The report also says fights, over crowding and overall wellness at the prison has improved in recent months. 

"Our government is committed to continuing to work towards the implementation of all 42 recommendations, as well as to transforming Ontario's correctional system in order to deliver the programs and supports necessary to successfully integrate offenders back into the community," said David Orazietti, Minister of Community Safety and Correctional Services in a news release. 

Some critics, however, believe the recommendations and subsequent changes do not address the underlying problems facing Ontario's corrections system.

Criminal Defence Attorney Michael Spratt says the changes represent an attempt by the government to fix a public relations problem. 

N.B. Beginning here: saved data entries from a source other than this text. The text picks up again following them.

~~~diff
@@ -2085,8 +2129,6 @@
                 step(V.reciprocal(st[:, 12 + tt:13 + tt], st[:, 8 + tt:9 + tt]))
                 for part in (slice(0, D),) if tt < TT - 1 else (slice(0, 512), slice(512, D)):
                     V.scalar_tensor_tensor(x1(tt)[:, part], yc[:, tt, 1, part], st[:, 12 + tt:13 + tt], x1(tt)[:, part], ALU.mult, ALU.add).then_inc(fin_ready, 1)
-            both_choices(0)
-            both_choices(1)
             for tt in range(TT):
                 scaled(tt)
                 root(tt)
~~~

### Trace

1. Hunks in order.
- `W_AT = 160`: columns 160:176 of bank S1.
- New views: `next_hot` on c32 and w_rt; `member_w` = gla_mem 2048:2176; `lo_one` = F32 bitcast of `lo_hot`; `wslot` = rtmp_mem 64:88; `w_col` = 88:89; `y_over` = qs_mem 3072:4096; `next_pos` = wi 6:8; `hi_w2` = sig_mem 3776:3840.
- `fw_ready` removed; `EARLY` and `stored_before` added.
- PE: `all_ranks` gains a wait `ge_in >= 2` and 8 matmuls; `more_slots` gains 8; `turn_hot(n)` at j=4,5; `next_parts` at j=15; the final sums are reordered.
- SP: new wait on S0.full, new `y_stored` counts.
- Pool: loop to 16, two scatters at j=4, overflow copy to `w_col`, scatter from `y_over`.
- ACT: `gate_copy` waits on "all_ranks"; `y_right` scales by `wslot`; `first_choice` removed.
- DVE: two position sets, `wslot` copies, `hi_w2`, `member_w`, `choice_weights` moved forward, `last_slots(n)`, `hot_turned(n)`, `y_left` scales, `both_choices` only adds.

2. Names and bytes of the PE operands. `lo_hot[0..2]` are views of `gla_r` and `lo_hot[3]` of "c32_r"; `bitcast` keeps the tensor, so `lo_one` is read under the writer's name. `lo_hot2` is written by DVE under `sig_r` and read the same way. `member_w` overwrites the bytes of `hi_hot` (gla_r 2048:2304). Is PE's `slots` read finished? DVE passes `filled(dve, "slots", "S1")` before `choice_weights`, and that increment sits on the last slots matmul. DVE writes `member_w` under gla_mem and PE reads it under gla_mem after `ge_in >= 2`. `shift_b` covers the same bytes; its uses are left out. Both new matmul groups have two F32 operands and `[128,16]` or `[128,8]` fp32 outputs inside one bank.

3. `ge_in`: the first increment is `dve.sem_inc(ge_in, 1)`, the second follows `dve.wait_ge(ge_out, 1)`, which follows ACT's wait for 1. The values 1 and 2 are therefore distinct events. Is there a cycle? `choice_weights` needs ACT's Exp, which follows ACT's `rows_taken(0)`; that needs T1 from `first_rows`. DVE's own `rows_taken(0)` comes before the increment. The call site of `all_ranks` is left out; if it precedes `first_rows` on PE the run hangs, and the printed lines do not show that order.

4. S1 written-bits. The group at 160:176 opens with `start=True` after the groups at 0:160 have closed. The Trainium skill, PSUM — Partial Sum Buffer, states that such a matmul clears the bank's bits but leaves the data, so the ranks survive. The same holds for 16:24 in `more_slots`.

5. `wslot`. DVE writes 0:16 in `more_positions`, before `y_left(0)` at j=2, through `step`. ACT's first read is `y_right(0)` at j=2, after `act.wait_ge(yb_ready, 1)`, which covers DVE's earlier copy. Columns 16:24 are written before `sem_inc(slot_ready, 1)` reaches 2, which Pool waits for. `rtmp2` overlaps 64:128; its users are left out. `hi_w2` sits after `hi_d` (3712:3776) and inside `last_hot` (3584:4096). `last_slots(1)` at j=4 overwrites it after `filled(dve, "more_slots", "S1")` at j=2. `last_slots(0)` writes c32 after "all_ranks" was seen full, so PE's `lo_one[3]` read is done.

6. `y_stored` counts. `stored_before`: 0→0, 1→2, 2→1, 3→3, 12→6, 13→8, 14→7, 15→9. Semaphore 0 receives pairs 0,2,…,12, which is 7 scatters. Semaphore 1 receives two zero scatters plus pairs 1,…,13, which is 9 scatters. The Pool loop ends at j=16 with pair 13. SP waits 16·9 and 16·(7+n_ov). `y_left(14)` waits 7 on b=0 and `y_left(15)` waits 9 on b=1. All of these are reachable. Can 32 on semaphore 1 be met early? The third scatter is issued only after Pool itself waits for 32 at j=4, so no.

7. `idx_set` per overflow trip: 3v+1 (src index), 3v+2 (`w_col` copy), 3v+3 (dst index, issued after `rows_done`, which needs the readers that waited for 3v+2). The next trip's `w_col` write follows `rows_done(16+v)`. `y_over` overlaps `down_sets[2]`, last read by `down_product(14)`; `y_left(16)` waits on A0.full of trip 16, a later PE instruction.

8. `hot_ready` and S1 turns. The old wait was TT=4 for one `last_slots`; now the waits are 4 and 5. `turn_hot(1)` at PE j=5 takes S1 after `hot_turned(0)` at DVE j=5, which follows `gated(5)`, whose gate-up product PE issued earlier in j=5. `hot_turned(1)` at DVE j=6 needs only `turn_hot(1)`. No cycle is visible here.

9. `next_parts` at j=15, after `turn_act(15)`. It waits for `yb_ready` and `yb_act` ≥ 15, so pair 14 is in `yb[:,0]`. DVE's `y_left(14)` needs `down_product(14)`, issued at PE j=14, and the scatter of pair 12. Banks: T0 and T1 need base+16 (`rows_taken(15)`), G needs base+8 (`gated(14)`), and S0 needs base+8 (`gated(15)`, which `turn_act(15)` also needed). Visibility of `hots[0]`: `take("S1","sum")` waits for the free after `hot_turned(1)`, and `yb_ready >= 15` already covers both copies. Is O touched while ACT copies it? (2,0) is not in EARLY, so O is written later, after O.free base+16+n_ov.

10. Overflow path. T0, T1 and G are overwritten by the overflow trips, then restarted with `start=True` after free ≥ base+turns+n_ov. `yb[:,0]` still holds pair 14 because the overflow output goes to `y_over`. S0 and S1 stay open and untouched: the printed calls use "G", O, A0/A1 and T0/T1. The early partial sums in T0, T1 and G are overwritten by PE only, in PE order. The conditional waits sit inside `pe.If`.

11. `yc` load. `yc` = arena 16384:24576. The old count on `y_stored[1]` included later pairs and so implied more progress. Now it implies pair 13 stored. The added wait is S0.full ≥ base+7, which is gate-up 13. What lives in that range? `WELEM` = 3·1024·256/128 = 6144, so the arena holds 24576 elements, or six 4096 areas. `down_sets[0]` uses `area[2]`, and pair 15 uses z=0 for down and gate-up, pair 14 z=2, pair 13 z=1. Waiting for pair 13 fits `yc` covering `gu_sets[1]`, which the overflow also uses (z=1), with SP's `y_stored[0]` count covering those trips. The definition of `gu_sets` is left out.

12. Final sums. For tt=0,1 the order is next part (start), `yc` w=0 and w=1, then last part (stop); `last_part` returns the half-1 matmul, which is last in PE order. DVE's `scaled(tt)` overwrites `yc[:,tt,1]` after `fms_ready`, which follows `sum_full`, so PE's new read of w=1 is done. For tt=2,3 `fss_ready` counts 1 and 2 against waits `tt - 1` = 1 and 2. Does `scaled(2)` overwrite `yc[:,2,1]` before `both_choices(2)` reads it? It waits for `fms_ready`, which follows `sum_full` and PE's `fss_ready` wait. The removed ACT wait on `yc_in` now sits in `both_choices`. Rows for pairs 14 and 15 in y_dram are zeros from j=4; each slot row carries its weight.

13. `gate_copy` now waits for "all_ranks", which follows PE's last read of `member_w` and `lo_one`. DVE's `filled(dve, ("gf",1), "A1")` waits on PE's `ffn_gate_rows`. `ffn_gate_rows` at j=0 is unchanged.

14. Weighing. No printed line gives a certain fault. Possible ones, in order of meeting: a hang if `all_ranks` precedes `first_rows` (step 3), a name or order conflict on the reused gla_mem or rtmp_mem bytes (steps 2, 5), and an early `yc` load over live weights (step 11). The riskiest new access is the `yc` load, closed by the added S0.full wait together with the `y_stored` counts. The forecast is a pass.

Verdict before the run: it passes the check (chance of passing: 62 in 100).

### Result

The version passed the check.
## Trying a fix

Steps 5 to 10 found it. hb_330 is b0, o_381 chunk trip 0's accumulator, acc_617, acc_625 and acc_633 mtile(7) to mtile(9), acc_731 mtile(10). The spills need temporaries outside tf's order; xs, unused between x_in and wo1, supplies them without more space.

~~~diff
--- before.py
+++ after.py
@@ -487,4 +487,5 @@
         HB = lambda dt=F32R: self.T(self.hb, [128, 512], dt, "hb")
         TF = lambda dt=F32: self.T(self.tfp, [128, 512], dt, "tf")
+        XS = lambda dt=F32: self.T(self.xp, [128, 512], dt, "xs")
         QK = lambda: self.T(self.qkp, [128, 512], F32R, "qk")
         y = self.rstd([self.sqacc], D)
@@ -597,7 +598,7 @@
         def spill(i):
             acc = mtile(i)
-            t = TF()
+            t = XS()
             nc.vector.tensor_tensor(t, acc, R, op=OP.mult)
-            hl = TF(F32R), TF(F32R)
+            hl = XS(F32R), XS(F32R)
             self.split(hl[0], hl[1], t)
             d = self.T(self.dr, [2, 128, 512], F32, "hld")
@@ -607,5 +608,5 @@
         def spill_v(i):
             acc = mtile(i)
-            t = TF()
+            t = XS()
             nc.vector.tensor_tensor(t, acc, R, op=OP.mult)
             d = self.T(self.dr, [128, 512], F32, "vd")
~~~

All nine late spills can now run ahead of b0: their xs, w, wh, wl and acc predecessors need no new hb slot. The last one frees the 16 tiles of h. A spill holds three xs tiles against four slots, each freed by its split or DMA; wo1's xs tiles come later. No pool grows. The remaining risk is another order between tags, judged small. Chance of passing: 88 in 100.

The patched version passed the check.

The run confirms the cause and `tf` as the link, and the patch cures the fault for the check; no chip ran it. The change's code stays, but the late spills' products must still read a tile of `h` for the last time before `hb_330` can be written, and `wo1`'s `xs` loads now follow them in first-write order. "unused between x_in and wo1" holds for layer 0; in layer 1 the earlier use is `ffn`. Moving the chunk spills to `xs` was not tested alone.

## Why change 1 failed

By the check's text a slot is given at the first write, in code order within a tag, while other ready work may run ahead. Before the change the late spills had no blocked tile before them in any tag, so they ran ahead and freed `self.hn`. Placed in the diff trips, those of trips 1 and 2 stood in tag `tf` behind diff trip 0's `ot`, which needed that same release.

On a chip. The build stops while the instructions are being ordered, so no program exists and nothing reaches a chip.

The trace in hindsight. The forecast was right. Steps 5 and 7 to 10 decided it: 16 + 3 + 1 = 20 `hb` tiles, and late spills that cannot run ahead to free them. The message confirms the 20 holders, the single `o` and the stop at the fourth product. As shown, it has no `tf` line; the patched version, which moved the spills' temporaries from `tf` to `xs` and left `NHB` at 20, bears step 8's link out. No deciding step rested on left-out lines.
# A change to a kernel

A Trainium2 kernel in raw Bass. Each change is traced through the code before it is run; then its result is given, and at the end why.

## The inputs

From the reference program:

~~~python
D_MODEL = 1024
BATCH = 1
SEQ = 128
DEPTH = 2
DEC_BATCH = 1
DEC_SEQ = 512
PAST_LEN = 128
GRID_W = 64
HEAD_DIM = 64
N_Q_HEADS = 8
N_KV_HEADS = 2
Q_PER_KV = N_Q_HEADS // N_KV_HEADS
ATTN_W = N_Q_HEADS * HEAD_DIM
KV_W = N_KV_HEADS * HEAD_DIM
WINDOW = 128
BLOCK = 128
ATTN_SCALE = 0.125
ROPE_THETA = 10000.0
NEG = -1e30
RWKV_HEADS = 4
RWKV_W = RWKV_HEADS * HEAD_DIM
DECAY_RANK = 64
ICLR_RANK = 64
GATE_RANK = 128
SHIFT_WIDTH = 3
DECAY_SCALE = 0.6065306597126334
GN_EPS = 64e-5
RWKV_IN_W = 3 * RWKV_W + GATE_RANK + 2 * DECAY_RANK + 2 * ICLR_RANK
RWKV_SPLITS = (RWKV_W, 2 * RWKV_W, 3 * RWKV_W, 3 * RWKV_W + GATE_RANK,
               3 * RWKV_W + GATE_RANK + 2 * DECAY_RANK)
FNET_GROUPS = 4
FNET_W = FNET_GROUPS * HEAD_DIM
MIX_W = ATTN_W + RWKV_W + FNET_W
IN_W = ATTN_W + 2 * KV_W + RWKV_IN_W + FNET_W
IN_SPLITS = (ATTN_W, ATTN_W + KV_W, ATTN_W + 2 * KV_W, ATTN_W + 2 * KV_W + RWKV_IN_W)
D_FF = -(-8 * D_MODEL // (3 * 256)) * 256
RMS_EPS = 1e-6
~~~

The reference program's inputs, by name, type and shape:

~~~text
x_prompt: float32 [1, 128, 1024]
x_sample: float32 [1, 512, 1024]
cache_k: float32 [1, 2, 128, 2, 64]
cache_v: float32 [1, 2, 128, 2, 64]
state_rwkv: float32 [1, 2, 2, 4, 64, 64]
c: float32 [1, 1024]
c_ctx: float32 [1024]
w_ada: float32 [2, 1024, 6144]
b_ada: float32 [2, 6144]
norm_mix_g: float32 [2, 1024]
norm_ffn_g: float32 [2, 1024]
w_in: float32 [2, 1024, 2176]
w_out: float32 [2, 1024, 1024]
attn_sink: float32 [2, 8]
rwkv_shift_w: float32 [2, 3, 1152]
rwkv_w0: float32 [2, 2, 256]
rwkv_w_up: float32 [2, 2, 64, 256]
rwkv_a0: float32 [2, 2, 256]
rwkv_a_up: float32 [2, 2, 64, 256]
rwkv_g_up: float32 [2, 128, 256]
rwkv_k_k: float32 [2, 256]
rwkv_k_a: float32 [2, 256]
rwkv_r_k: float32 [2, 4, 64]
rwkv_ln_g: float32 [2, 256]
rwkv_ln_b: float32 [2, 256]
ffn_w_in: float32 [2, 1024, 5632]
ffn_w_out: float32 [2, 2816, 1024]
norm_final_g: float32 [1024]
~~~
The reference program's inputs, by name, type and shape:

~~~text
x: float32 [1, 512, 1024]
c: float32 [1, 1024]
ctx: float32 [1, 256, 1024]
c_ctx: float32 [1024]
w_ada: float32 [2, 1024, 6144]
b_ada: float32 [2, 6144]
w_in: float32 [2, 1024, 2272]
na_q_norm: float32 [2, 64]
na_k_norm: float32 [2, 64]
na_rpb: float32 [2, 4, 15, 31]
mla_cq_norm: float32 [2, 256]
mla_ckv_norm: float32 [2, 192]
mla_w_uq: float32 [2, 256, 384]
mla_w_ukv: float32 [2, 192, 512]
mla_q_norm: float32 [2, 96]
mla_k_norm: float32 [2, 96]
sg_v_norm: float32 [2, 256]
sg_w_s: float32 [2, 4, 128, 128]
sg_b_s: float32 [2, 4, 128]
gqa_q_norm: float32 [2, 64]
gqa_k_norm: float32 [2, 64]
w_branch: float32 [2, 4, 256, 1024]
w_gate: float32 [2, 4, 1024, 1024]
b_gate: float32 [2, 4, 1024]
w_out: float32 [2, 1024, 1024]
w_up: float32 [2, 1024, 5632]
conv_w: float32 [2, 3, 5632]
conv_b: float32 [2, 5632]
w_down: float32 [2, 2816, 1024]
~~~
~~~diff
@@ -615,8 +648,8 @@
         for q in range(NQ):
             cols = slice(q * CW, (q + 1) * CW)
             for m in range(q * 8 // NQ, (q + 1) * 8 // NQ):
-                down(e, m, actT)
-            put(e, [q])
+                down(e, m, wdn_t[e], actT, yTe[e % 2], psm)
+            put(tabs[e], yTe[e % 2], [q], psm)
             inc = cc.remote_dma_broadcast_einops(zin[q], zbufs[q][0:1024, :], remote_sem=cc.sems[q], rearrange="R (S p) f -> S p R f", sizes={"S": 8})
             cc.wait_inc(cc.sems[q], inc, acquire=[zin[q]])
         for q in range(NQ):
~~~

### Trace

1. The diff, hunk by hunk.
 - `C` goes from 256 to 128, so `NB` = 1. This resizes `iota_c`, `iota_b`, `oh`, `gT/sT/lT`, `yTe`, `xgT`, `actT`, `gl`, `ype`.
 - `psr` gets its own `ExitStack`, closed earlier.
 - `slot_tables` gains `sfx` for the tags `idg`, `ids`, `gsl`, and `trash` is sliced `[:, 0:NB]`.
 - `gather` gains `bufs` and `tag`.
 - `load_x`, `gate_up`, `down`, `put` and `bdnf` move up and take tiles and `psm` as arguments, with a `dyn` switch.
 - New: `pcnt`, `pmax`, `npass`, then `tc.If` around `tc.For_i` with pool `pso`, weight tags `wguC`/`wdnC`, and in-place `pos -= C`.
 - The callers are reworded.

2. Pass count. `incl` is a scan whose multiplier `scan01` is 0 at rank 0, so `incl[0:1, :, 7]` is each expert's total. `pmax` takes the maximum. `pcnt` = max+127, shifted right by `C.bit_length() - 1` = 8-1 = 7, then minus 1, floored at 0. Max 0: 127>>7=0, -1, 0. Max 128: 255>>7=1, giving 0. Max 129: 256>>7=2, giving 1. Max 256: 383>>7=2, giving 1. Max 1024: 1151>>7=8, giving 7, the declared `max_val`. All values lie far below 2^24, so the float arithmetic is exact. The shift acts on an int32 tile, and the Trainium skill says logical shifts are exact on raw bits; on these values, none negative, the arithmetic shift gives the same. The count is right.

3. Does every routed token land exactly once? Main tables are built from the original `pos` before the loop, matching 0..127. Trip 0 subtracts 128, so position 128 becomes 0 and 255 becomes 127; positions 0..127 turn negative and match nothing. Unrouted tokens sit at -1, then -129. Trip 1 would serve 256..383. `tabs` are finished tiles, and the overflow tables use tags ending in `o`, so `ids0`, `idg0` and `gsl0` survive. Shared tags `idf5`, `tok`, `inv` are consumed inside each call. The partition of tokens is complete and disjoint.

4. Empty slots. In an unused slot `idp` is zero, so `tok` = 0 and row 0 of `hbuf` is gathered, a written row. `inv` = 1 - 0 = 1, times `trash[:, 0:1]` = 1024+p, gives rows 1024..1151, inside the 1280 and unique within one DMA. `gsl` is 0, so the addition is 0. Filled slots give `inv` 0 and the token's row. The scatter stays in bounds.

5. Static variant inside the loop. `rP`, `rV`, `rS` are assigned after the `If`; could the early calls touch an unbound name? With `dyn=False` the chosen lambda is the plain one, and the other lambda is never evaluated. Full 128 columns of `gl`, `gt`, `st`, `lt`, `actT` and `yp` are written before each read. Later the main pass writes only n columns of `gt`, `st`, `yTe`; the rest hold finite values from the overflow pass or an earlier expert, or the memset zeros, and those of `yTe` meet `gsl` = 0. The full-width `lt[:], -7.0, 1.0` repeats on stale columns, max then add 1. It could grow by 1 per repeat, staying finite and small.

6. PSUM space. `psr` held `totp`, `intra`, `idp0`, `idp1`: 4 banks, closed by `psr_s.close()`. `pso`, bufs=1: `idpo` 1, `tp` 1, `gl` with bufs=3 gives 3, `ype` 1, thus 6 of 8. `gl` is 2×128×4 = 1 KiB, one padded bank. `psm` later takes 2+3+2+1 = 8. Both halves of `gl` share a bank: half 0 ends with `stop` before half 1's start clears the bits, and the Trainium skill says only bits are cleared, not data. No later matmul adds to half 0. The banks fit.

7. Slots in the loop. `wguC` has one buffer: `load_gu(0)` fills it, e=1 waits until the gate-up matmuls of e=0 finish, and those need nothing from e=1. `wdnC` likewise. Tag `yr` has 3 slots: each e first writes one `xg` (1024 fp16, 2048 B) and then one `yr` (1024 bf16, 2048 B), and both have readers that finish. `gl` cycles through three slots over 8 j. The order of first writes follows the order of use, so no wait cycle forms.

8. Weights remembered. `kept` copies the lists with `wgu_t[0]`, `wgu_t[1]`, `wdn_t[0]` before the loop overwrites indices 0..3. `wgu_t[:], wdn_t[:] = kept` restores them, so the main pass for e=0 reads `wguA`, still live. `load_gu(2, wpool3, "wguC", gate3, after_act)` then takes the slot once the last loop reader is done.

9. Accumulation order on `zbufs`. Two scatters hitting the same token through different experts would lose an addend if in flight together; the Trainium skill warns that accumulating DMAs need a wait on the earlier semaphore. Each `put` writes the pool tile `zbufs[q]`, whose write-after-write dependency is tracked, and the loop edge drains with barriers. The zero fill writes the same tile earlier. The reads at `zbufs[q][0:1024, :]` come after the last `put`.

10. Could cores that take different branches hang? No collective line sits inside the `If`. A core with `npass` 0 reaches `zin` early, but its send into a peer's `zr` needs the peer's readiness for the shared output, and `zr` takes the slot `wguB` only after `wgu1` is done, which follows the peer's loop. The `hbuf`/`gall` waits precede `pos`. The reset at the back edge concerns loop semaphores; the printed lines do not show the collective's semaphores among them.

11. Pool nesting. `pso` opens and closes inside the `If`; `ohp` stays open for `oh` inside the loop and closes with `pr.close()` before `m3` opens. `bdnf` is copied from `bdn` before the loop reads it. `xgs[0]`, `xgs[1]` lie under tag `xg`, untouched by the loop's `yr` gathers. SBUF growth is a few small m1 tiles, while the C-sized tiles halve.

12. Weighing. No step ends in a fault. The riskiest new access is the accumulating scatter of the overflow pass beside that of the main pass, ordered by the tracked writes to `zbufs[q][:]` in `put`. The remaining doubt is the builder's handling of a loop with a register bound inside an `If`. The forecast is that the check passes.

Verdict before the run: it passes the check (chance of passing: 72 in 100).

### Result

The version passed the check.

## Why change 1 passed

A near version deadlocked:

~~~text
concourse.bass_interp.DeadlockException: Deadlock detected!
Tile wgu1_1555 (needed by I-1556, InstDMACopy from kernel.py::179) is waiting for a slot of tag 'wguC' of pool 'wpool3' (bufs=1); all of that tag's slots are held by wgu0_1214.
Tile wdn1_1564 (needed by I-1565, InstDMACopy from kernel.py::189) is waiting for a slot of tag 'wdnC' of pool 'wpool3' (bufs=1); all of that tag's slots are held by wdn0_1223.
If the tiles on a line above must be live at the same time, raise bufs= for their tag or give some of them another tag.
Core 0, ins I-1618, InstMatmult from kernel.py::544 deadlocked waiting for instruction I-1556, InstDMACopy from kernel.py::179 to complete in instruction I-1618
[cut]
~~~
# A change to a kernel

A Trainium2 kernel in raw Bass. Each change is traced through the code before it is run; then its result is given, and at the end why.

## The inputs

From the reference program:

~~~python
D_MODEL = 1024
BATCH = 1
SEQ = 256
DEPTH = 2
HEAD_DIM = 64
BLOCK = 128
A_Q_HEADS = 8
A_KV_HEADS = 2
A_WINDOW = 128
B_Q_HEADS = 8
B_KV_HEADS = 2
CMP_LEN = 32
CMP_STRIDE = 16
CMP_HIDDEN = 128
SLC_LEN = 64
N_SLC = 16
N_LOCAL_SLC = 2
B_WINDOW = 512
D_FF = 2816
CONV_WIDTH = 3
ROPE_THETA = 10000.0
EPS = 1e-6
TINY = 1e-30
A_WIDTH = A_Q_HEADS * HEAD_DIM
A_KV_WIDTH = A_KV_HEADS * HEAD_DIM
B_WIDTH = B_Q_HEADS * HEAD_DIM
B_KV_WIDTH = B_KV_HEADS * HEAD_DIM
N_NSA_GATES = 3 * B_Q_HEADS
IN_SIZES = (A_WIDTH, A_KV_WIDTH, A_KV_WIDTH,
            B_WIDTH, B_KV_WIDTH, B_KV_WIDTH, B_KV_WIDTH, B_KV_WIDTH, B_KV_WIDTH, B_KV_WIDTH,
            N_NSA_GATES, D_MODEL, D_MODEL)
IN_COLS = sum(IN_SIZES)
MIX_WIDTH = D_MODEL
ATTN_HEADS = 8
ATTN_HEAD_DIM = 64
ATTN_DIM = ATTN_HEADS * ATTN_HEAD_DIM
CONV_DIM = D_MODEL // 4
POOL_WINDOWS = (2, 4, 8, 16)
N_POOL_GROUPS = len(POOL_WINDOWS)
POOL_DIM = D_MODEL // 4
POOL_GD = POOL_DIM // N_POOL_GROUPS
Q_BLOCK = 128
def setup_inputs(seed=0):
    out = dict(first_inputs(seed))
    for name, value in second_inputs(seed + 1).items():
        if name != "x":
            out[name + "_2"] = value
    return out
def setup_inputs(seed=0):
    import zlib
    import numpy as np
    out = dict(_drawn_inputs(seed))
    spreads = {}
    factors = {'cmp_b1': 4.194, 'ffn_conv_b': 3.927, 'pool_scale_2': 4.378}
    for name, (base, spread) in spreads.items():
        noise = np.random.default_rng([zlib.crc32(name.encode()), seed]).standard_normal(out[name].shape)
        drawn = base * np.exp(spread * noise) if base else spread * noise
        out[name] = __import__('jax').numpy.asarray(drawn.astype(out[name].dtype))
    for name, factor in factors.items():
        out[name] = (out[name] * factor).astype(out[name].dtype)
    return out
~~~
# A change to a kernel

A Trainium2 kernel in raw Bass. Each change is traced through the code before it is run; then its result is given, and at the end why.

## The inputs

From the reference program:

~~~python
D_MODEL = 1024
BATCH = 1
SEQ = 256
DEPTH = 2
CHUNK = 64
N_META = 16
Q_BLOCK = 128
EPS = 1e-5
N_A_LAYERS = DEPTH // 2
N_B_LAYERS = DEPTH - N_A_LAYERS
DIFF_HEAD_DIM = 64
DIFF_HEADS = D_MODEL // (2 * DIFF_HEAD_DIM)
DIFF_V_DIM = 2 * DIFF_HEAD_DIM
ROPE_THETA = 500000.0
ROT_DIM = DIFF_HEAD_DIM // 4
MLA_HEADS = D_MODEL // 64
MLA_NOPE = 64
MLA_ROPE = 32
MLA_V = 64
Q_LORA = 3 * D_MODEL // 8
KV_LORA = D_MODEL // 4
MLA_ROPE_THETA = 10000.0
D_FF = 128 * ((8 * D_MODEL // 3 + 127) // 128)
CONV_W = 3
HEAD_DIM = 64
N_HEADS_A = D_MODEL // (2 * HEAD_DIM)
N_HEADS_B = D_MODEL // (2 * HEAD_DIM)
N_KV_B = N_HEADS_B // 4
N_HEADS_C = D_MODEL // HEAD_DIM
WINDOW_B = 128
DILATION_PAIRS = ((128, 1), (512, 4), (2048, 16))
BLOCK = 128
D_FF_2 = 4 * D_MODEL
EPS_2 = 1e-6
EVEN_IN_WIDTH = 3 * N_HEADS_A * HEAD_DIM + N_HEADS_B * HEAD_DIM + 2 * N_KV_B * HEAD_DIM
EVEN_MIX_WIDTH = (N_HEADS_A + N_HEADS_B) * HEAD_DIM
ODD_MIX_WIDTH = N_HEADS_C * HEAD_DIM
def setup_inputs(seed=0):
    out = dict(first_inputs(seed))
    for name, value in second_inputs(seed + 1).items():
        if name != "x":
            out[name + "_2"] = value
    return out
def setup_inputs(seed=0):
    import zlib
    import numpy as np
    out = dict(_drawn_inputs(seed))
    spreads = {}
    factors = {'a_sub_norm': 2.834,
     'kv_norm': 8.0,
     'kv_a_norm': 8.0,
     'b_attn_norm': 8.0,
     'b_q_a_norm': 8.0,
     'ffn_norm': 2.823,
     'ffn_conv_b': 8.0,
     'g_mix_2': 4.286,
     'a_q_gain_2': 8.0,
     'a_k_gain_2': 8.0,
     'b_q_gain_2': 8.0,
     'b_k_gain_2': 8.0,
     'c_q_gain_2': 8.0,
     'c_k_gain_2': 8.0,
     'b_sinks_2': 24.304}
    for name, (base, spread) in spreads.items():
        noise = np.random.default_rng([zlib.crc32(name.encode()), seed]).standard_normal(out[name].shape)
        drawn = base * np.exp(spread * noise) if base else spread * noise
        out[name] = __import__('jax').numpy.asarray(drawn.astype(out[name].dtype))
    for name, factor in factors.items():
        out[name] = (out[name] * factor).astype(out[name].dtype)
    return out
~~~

"It's not enough. That's the short answer," Spratt says. "A fresh coat of paint  and ending some of the most egregious behaviours like housing people in a shower isn't enough to fix a problem system. There needs to be change from the top, from the political forces who are in charge of the institutions."

At the time of the media tour, OCDC was operating at 102% capacity. Most of that crowding occurs in the three male wings of the detention centre. Staff on the tour told reporters capacity would drop below 100% overnight as inmates were transferred in and out of the facility. 

"We move inmates throughout our institutions," says Greg Flood, a media relations officer with the Ontario Ministry of Corrections and Community Services. "We try to make sure that we have capacity available elsewhere when others fill up and we have a transition coordinator who deals with that."

The task force is expected to release its next progress report by the end of January.